#### WHAT THE EXERCISE ASKS
Pull every line with "memory" from the entries below.

#### Records excerpted from a collection
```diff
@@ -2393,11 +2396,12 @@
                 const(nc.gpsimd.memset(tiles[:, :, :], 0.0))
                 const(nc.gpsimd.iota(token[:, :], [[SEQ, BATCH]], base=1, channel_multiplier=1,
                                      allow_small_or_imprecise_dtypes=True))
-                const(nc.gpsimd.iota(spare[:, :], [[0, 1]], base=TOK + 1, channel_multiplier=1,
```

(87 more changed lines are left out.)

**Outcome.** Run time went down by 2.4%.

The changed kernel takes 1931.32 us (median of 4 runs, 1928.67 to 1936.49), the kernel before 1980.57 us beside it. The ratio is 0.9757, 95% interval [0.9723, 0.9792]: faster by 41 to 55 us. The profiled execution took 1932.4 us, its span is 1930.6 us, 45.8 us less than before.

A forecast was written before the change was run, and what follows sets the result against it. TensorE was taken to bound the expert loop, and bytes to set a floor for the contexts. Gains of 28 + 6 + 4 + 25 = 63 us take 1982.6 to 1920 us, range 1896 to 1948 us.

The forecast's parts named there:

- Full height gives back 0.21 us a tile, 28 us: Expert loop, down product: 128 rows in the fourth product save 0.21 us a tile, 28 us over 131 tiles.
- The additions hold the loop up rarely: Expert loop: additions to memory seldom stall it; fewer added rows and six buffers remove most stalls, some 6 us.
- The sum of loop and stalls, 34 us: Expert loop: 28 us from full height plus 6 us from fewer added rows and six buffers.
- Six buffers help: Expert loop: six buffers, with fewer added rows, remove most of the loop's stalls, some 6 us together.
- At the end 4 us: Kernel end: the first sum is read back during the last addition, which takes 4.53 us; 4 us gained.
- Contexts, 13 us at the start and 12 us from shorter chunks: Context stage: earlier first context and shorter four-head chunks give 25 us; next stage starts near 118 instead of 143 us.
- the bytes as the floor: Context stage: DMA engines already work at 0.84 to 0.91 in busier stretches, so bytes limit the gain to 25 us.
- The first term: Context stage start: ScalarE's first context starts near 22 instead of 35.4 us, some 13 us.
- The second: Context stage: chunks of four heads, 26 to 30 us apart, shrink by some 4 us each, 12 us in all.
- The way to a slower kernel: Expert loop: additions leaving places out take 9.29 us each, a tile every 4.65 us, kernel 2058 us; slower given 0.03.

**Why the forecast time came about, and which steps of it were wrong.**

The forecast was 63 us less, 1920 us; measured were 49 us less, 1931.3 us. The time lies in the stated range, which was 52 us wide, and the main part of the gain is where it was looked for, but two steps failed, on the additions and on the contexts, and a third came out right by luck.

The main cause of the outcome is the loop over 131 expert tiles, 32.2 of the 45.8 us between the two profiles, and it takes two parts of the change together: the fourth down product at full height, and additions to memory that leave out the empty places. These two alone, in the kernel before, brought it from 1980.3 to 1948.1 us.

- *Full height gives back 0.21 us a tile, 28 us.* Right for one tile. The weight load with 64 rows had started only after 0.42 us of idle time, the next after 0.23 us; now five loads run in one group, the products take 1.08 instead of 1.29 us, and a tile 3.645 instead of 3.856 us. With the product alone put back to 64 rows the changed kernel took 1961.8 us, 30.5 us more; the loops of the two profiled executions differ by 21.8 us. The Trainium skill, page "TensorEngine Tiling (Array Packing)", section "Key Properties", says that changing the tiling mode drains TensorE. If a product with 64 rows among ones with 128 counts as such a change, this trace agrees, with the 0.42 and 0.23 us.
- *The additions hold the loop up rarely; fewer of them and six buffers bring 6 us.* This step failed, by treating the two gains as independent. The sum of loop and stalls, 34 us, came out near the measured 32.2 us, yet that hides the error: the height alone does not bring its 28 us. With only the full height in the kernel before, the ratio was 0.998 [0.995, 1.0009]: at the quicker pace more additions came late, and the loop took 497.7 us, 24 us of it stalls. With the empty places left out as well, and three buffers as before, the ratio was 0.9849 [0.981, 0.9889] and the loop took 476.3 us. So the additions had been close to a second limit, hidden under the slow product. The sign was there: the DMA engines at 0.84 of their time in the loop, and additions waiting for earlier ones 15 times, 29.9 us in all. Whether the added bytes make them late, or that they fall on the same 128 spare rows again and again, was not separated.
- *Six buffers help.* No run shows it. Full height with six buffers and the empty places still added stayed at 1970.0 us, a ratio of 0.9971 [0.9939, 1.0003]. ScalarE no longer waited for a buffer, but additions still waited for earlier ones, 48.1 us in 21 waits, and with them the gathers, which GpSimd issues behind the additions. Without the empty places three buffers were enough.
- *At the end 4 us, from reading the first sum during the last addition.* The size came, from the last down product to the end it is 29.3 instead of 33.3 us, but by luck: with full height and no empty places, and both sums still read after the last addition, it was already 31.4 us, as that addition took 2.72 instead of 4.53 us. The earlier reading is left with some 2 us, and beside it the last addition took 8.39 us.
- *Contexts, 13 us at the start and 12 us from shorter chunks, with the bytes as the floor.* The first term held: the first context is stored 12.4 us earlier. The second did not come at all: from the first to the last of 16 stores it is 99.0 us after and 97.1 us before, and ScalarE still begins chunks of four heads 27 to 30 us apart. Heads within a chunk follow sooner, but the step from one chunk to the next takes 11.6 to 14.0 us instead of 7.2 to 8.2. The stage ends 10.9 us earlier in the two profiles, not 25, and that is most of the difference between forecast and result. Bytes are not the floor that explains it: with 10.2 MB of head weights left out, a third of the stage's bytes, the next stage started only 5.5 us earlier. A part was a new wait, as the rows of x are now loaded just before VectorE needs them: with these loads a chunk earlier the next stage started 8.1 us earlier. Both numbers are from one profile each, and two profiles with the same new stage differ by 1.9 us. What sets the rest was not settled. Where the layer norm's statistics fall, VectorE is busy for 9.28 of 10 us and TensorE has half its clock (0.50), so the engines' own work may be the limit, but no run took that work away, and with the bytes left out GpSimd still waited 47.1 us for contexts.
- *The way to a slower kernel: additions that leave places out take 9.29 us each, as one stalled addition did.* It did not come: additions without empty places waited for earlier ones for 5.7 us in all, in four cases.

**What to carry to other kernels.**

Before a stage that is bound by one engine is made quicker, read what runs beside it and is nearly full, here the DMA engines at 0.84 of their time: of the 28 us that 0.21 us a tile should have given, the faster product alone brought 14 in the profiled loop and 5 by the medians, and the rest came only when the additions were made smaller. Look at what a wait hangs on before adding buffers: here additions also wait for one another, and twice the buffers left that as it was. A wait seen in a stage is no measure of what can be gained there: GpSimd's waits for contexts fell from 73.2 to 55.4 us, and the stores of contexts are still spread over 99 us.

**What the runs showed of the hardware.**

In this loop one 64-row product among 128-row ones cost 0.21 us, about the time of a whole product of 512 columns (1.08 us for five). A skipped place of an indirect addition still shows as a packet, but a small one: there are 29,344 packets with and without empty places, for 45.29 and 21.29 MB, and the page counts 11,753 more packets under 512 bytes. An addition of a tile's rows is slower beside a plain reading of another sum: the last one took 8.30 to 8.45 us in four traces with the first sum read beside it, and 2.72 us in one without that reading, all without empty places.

#### ANSWER BOX
- The additions hold the loop up rarely: Expert loop: additions to memory seldom stall it; fewer added rows and six buffers remove most stalls, some 6 us.
The main cause of the outcome is the loop over 131 expert tiles, 32.2 of the 45.8 us between the two profiles, and it takes two parts of the change together: the fourth down product at full height, and additions to memory that leave out the empty places. These two alone, in the kernel before, brought it from 1980.3 to 1948.1 us.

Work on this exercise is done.